Records from a dataset

:::::

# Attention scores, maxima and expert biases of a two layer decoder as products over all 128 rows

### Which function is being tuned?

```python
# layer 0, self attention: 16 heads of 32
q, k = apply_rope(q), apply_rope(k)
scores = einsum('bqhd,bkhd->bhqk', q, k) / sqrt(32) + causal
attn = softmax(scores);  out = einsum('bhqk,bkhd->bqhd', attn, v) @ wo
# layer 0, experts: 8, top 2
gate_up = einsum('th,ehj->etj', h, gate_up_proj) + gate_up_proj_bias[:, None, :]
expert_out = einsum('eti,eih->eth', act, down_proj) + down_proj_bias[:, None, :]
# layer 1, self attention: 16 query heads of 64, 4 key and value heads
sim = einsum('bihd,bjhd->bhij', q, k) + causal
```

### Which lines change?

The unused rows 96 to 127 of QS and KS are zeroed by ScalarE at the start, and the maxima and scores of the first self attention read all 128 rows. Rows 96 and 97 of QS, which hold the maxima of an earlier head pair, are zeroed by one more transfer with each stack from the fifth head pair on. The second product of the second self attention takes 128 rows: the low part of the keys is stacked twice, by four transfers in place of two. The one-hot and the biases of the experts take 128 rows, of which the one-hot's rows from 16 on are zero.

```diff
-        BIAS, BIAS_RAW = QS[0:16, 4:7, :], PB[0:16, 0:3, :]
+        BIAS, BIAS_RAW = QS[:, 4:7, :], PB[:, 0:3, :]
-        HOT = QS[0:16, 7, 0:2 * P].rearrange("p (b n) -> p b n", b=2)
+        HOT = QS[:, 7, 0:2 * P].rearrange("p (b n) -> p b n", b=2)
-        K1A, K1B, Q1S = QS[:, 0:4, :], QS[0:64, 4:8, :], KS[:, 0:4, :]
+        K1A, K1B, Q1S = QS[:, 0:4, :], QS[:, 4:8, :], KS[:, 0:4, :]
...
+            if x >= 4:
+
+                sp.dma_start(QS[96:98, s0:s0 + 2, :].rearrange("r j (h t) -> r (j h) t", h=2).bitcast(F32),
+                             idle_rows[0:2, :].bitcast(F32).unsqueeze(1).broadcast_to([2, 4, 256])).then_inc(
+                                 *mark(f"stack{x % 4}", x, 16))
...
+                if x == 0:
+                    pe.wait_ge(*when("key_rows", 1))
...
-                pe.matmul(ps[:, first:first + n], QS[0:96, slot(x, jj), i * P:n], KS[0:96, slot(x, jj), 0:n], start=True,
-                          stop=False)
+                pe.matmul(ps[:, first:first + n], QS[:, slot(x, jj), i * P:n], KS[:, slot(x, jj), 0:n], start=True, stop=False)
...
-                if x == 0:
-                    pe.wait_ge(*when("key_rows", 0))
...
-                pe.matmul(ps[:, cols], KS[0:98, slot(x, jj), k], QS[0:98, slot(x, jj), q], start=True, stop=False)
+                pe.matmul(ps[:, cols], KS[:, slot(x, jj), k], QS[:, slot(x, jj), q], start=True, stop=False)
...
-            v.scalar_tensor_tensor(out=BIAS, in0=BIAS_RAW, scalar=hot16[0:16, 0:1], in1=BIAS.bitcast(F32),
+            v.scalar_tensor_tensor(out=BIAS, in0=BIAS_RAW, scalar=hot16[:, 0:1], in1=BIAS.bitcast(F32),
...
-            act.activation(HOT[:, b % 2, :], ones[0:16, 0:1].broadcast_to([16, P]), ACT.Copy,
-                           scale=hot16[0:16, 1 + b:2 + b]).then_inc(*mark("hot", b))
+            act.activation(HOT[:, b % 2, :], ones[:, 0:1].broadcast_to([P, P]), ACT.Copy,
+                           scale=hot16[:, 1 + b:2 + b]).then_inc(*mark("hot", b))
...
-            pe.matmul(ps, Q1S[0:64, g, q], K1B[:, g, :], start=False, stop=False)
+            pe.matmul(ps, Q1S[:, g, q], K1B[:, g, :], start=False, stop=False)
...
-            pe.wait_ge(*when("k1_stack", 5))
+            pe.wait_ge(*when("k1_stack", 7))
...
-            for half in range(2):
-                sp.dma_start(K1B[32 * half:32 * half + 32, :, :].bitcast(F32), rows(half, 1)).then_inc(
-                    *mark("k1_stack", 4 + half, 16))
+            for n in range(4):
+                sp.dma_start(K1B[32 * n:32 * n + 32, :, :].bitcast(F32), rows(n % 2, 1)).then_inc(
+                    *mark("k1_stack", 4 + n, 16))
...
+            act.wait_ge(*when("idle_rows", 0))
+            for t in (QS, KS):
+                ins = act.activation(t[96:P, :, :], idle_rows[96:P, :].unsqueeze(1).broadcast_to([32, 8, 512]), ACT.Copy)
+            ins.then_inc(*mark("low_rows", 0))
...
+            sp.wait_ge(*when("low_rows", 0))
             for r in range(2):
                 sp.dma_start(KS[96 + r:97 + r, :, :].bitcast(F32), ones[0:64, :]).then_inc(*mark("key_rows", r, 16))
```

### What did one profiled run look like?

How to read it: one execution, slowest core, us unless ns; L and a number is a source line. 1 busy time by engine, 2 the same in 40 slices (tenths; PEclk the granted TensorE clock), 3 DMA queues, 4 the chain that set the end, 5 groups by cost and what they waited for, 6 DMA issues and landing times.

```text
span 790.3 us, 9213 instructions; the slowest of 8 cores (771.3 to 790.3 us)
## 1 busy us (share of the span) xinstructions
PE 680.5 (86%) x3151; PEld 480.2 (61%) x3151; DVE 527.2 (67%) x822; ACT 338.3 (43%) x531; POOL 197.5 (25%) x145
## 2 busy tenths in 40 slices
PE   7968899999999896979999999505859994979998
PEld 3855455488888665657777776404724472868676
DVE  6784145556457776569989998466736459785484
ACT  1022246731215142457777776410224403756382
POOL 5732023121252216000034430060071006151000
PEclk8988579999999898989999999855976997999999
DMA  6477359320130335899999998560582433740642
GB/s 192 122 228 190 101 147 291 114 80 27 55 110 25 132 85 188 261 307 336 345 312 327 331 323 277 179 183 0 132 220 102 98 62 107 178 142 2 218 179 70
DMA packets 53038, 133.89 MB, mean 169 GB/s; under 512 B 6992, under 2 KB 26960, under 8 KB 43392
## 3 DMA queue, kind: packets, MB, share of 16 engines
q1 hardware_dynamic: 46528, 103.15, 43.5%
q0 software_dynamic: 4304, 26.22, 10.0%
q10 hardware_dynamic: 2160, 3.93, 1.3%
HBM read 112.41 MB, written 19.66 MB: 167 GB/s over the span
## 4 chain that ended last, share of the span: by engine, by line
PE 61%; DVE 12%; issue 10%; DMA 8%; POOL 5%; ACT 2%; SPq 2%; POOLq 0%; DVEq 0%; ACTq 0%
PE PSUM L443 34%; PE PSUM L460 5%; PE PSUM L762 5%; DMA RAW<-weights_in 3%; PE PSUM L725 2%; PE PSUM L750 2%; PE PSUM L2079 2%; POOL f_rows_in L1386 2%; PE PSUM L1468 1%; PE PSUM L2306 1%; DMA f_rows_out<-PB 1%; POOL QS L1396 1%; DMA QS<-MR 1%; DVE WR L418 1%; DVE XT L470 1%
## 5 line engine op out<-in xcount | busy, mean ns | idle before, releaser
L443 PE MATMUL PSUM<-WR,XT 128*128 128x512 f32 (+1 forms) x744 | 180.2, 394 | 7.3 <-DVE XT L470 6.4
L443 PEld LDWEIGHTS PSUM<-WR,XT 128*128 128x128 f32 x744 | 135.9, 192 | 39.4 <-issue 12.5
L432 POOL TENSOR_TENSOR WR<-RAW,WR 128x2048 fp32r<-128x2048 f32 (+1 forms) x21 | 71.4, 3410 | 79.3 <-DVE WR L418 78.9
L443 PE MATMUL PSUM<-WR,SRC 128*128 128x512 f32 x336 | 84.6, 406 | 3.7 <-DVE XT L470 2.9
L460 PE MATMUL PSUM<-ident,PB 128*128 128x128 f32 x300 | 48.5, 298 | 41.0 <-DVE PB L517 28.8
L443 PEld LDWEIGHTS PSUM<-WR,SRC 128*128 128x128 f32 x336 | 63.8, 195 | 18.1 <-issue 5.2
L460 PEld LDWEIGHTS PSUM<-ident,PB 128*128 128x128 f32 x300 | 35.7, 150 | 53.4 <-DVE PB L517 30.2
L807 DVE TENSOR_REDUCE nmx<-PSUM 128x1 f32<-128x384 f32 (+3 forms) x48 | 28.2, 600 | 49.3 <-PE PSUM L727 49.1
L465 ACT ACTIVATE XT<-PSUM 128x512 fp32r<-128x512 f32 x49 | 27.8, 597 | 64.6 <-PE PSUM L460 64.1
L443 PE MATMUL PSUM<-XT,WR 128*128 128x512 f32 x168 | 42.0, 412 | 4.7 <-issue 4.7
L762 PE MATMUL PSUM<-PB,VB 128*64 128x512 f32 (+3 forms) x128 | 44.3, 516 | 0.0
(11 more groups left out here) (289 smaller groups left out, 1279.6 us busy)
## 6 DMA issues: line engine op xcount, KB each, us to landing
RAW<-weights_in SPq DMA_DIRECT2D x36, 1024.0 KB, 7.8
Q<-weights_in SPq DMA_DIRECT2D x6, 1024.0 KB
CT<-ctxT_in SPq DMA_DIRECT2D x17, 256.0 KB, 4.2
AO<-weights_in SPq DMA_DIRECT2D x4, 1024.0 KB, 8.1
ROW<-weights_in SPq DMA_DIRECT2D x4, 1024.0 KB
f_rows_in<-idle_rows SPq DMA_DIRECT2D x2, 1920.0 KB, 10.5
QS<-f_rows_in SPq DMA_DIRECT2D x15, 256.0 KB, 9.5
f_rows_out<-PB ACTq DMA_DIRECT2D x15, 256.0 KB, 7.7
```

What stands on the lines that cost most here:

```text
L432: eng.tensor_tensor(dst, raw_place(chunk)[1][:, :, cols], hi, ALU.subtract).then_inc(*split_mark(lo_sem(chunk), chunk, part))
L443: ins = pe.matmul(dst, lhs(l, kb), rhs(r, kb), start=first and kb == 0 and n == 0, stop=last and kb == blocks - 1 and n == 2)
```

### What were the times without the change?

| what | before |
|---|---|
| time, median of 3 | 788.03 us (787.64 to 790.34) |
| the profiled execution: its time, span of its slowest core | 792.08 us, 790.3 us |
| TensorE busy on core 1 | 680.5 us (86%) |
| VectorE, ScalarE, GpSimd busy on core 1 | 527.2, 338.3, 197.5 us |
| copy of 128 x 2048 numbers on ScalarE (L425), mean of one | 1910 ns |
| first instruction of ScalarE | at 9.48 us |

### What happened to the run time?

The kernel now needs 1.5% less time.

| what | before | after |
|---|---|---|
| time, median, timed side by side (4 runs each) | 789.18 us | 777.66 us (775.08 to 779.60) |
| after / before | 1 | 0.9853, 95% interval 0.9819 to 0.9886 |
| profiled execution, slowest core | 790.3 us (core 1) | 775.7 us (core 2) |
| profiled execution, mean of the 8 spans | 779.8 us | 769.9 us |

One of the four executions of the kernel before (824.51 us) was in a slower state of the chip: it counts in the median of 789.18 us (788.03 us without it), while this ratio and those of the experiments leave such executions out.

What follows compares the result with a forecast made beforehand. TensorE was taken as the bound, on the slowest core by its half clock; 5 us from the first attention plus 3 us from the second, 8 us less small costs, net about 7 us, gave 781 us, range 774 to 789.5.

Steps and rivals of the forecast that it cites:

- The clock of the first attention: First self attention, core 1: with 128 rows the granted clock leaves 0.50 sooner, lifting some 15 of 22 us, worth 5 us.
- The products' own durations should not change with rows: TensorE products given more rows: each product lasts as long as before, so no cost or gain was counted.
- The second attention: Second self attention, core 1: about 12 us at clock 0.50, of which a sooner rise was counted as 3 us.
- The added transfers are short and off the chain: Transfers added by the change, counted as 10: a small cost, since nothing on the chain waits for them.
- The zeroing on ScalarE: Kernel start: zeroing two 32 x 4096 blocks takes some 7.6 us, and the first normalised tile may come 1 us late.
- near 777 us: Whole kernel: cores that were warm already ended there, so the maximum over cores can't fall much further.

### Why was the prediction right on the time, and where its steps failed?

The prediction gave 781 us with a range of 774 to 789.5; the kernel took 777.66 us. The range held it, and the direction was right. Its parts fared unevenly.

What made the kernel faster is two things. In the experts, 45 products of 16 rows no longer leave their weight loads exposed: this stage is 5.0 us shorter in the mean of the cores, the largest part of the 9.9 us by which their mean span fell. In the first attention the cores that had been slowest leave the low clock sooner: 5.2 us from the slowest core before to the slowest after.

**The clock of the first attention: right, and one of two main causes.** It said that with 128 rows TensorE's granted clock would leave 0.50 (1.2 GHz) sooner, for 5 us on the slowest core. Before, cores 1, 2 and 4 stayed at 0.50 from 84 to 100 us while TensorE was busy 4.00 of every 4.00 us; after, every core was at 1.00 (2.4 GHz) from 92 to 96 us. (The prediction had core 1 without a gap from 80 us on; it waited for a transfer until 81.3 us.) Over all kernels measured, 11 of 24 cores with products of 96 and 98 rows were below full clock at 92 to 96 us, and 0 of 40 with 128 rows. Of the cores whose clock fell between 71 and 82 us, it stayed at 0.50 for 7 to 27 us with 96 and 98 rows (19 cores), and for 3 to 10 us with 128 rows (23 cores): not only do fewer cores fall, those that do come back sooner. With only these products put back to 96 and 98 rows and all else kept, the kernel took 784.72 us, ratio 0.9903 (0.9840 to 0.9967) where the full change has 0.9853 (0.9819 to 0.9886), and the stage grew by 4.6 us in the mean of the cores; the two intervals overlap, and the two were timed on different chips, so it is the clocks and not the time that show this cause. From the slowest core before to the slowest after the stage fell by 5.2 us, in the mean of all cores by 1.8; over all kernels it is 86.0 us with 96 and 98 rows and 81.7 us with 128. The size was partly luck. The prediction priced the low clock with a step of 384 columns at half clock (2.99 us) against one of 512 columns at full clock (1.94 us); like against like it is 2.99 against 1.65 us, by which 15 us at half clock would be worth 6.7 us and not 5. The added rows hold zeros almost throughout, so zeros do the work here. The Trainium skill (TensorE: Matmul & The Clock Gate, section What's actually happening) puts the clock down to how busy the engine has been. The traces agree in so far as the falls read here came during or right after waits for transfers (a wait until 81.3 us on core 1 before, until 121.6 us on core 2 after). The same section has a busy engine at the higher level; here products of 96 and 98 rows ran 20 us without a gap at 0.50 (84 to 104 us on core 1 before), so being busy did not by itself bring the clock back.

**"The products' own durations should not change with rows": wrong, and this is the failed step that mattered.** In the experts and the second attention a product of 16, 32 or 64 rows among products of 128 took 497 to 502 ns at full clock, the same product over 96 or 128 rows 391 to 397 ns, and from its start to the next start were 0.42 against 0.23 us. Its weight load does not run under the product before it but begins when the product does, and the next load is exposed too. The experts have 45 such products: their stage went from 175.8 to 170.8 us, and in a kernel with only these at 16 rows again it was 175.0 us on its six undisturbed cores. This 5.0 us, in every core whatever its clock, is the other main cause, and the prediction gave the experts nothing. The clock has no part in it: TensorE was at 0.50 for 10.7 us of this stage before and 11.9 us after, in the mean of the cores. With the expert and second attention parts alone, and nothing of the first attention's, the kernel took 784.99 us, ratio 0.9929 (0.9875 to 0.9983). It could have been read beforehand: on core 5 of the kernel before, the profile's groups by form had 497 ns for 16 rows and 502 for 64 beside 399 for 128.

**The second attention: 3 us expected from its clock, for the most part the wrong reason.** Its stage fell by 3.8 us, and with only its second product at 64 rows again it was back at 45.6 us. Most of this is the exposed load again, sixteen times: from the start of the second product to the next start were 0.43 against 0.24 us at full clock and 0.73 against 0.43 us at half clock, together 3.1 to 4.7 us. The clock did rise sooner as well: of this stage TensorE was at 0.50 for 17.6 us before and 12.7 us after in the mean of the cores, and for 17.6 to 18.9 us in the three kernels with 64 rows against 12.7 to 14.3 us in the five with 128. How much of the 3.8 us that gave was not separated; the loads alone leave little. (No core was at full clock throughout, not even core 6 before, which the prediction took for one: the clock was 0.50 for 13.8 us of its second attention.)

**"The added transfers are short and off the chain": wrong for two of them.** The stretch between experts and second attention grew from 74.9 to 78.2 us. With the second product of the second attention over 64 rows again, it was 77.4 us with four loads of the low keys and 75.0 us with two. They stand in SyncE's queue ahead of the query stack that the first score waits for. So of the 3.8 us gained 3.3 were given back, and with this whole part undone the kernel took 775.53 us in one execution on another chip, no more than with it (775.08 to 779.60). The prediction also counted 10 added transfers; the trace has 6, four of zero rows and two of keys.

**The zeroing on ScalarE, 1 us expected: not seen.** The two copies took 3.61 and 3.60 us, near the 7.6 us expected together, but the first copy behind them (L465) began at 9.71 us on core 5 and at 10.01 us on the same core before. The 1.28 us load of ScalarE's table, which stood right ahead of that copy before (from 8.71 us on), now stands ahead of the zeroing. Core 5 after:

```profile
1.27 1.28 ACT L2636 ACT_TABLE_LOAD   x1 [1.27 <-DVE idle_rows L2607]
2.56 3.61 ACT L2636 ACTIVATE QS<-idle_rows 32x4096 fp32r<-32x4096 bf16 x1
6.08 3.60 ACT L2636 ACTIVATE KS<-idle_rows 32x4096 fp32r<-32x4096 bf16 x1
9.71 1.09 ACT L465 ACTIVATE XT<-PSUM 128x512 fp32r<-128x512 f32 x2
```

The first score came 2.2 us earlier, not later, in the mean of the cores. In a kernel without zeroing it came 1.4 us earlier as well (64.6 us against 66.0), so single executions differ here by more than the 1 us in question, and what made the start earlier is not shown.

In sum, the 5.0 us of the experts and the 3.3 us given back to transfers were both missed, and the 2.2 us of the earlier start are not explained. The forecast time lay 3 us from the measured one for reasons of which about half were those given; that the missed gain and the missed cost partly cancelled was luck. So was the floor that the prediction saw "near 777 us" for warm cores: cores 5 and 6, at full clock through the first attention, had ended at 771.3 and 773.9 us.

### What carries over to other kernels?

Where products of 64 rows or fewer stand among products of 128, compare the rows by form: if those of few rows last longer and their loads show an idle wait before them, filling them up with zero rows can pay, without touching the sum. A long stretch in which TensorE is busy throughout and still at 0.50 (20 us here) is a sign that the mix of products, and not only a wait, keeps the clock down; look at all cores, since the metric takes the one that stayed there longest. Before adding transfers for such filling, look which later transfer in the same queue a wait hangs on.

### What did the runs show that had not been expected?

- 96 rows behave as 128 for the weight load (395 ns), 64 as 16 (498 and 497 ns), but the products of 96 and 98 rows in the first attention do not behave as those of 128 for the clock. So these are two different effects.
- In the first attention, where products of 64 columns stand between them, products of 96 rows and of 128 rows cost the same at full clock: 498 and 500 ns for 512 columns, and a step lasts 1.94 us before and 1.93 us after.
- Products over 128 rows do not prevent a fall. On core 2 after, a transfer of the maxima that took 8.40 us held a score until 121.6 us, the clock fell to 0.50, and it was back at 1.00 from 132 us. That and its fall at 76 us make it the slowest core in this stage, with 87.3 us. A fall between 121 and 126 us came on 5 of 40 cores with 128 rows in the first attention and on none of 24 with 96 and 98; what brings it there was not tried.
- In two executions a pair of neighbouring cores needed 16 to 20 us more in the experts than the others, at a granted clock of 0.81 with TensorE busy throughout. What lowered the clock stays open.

:::::

Starting at the line that contains "us (core 2) |" and stopping after the line that contains "- The clock", write out every line exactly as it appears above, and no other line.

*Response box:*
| profiled execution, slowest core | 790.3 us (core 1) | 775.7 us (core 2) |
| profiled execution, mean of the 8 spans | 779.8 us | 769.9 us |

One of the four executions of the kernel before (824.51 us) was in a slower state of the chip: it counts in the median of 789.18 us (788.03 us without it), while this ratio and those of the experiments leave such executions out.

What follows compares the result with a forecast made beforehand. TensorE was taken as the bound, on the slowest core by its half clock; 5 us from the first attention plus 3 us from the second, 8 us less small costs, net about 7 us, gave 781 us, range 774 to 789.5.

Steps and rivals of the forecast that it cites:

- The clock of the first attention: First self attention, core 1: with 128 rows the granted clock leaves 0.50 sooner, lifting some 15 of 22 us, worth 5 us.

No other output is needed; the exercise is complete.